Qwen3.6 35B A3B is a mixture-of-experts model. It has 35 billion total parameters but only activates about 3 billion per token (A3B = Active 3 Billion). That’s the reason it runs so well on limited hardware. The model routes each token through 8 of its available experts instead of running the entire 35B every time.

It handles reasoning well. Here it is with the classic car wash trick question (the car needs to go to the car wash, so you drive):

Qwen3.6 handling the car wash logic question

My LM Studio settings

Adjust for your own hardware, but this is what works on mine.

Context and offload:

Context Length:         262144
GPU Offload:            40

Advanced:

CPU Thread Pool Size:   10
Evaluation Batch Size:  4089
Unified KV Cache:       On
Flash Attention:        On
K Cache Quantization:   Q8_0
V Cache Quantization:   Q8_0
Keep Model in Memory:   On
Try mmap0:              On
Number of Experts:      8

Inference:

Enable Thinking:        On
Preserve Thinking:      On
Temperature:            0.6
Top K Sampling:         20
Top P Sampling:         0.95

Most of these are self-explanatory, but a few are worth expanding on.

Evaluation Batch Size controls how many tokens get processed in parallel during prompt processing. Higher values use more memory but speed up prefill. 4089 works for my setup.

Flash Attention reduces VRAM usage during inference with no quality trade off. Just keep it on.

Unified KV Cache shares the cache across experts in mixture-of-experts models. Saves memory on models like Qwen3.6 35B A3B.

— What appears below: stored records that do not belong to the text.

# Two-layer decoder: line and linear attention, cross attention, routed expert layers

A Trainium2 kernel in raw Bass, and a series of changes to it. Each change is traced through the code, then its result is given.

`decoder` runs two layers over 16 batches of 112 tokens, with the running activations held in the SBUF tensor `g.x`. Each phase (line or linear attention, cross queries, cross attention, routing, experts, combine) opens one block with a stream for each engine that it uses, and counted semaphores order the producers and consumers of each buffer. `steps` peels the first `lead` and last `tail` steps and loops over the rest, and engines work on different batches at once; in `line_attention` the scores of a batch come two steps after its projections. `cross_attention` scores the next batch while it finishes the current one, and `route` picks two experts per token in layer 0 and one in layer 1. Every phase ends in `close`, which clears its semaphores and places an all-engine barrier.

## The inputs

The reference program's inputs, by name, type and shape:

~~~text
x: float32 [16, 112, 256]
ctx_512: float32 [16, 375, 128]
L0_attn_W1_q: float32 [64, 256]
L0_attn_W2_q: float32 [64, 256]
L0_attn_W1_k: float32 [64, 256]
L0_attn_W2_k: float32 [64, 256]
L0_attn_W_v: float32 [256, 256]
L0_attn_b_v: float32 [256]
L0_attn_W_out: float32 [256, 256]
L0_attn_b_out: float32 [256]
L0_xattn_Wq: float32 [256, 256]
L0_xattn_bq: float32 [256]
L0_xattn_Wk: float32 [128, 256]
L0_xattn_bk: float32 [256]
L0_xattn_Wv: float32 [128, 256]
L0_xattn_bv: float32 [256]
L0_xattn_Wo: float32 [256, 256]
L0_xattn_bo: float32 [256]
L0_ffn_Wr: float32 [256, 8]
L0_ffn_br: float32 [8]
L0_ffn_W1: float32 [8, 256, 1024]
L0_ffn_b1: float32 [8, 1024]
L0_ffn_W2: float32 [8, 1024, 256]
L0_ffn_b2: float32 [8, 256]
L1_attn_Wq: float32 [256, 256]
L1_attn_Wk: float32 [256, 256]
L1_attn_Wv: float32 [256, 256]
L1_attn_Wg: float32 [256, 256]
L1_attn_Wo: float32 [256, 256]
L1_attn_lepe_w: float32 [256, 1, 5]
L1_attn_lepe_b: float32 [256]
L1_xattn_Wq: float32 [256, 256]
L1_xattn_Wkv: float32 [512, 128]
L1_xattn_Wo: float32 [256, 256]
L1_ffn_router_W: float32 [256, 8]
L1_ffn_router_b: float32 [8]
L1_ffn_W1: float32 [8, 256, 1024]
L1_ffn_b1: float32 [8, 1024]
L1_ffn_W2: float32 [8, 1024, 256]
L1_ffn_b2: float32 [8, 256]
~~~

Keep Model in Memory prevents LM Studio from unloading the model when you switch chats. Reloading a large model takes a while, so leave this on if you have the RAM.

Enable Thinking lets the model reason through a problem step by step before answering. Some models support this natively (Qwen3.6 does). It uses more tokens but the answers are noticeably better for anything requiring logic.

Preserve Thinking keeps the reasoning visible in all prior turns instead of only showing the last one. Useful if you want to see how the model arrived at earlier answers.

Using it with OpenCode

I use this model inside OpenCode for development work. You need to turn on the server in LM Studio under Server tab and then add a custom provider to your opencode.json:

{
  "$schema": "https://opencode.ai/config.json",
  "provider": {
    "lmstudio": {
      "npm": "@ai-sdk/openai-compatible",
      "name": "LM Studio (local)",
      "options": {
        "baseURL": "http://127.0.0.1:1234/v1/"
      },
      "models": {
        "qwen/qwen3.6-35b-a3b": {
          "name": "Qwen 3.6 35B A3B"
         }
      }
    }
  }
}

The model name has to match exactly what LM Studio shows in its server panel.

If you run OpenCode in WSL, localhost inside WSL doesn’t point to Windows. You need to open LM Studio’s server settings and turn on “Serve on local network.” Without this, OpenCode can’t reach the LM Studio server and you’ll get vague connection errors with zero useful information about what went wrong.